Ein Bild aus alten Zeiten: Sascha Burchert 2012 im Derby gegen den 1. FC Union (2:1). Foto: JouLux

Mit fast 28 Jahren ist Sascha Burchert (geboren am 30. Oktober 1989) im besten Fußballeralter, seine fraglos große Qualität konnte der 1,87 Meter große Torhüter bislang aber nur sporadisch unter Beweis stellen. Was vor allem daran lag, dass der gebürtige Berliner in seiner bisherigen Profilaufbahn, die er – mit Ausnahme einer halbjährigen Ausleih-Station beim norwegischen Erstligisten Vale­renga Oslo – von 2008 bis 2016 bei Hertha BSC verbrachte, sich zumeist Konkurrenten gegenübersah, die von seinen jeweiligen Trainern stets einen Tick besser eingeschätzt wurden.
Auch nach seinem Wechsel zum Zweitligisten Greuther Fürth, am Sonnabend zu Gast beim 1. FC Union (13 Uhr, Alte Försterei), musste sich der Blondschopf zunächst mit der Reservistenrolle zufrieden geben. Nach dem gründlich misslungenen Start der SpVgg sieht es allerdings ganz danach aus, als ob Burchert eine reelle Chance erhält, sich nachhaltig als neue Nummer eins der Franken zu empfehlen.

Fußball-Woche: Herr Burchert, in der vergangenen Saison haben Sie für die SpVgg Greuther Fürth insgesamt nur zwei Liga-Spiele absolviert, jeweils gegen Union. Das müssen Sie uns erklären.

Sascha Burchert:
„Gerne: Im Hinspiel ist mein Kollege Balázs Megyeri vor dem Spiel Papa geworden und nach Ungarn gereist, um die Geburt seiner Tochter mitzuerleben.
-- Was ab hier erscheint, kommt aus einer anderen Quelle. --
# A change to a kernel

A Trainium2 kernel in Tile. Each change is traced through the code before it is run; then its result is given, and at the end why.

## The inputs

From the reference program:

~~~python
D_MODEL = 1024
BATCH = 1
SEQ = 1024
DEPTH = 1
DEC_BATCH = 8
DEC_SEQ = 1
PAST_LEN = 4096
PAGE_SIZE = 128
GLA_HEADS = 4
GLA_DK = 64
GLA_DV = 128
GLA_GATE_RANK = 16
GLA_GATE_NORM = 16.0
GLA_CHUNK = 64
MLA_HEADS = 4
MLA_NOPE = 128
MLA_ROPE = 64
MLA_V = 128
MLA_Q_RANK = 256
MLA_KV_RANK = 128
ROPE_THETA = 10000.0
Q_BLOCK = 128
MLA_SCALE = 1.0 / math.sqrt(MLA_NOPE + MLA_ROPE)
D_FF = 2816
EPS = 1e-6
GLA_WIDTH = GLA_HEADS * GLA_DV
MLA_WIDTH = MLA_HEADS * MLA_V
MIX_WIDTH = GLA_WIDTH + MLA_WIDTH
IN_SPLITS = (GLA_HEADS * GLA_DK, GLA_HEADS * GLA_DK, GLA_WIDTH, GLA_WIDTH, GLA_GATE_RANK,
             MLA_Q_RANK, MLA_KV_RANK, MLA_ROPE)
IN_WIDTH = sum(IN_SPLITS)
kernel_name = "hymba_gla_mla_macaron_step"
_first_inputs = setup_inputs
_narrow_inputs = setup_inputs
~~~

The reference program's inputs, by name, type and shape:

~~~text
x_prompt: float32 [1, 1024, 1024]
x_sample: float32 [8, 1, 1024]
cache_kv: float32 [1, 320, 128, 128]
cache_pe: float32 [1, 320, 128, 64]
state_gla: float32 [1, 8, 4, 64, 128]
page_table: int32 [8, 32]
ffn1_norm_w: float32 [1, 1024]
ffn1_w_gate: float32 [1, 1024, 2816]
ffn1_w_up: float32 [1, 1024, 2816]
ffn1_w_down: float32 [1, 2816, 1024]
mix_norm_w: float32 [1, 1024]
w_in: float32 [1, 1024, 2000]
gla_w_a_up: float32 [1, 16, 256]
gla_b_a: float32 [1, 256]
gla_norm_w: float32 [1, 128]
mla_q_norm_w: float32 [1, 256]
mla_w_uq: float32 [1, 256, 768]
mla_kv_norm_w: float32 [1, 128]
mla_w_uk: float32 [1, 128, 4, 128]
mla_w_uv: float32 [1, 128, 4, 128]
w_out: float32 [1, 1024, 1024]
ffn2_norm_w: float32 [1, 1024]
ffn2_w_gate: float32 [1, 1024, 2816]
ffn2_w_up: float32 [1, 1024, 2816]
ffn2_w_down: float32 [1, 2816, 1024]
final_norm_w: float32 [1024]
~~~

Beim Rückspiel war es abgesprochen, dass ich das letzte Saison­spiel kriege.“

Stehen Sie gegen Union diesmal wieder im Tor?


Burchert:
„Natürlich hofft man als Fußballer, dass man spielen darf. Ob es dazu kommt, werden wir sehen.“

Die SpVgg steckt im Abstiegsstrudel, der Trainer (Damir Buric kam für Janos Radoki; die Red.) wurde bereits gewechselt. So richtig gebracht hat es noch nichts, oder?

Burchert: „Als Damir Buric anfing, folgte direkt eine Englische Woche, da hat man als Trainer nicht die Möglichkeit, viel zu machen. Aber das konnten wir in der Länderspielpause gut nacharbeiten, denke ich.“

Welchen Platz belegen Sie in der Torwart-Hierarchie?
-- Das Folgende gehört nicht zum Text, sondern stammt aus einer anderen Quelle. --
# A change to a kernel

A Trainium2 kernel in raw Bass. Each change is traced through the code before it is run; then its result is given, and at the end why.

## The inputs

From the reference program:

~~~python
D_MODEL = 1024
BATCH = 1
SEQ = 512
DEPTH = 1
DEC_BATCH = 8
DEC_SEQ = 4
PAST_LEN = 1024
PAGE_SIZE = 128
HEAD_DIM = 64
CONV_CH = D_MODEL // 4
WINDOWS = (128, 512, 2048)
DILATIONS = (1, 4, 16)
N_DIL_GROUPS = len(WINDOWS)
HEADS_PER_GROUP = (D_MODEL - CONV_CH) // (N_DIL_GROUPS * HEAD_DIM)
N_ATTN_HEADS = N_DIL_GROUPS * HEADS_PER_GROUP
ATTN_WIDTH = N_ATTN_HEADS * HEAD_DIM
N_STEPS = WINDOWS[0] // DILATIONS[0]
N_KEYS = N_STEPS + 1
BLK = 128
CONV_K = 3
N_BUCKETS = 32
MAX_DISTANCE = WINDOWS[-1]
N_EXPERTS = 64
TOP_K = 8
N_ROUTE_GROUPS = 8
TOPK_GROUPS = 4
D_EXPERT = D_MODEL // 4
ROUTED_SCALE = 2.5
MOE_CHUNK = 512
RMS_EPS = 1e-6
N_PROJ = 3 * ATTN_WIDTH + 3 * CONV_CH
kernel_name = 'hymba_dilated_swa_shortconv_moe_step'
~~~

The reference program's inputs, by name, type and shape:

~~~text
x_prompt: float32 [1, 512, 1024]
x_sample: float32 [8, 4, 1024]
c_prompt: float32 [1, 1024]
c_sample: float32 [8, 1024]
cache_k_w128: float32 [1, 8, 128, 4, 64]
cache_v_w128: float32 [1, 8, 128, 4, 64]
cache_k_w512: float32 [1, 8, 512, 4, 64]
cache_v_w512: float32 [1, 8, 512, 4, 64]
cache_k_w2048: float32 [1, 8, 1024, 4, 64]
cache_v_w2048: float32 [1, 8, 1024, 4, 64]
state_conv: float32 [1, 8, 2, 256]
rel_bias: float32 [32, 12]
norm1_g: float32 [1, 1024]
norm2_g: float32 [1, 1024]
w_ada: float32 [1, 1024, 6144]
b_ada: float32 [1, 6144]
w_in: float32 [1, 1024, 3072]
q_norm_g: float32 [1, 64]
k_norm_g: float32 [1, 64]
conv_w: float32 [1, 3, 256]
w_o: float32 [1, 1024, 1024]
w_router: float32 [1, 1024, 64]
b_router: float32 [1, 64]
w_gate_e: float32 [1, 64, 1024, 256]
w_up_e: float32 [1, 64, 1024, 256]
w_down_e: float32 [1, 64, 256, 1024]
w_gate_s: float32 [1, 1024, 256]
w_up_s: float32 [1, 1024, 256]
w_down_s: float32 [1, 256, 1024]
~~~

Burchert: „Da müssten Sie den Trainer fragen.“

Und wie verstehen Sie sich mit Ihren Torwart-Kollegen?

Burchert:
„Eigentlich sehr gut, und zwar mit allen, wirklich. In unserem Torwart-Team stimmt die Chemie, das wurde gut zusammengestellt. Auch sportlich passt es, leider noch nicht bei den Ergebnissen, aber ich bin guter Dinge, dass es in den nächsten Wochen besser wird.“

Stammkeeper Balázs Megyeri kennen Sie ja noch aus Berlin?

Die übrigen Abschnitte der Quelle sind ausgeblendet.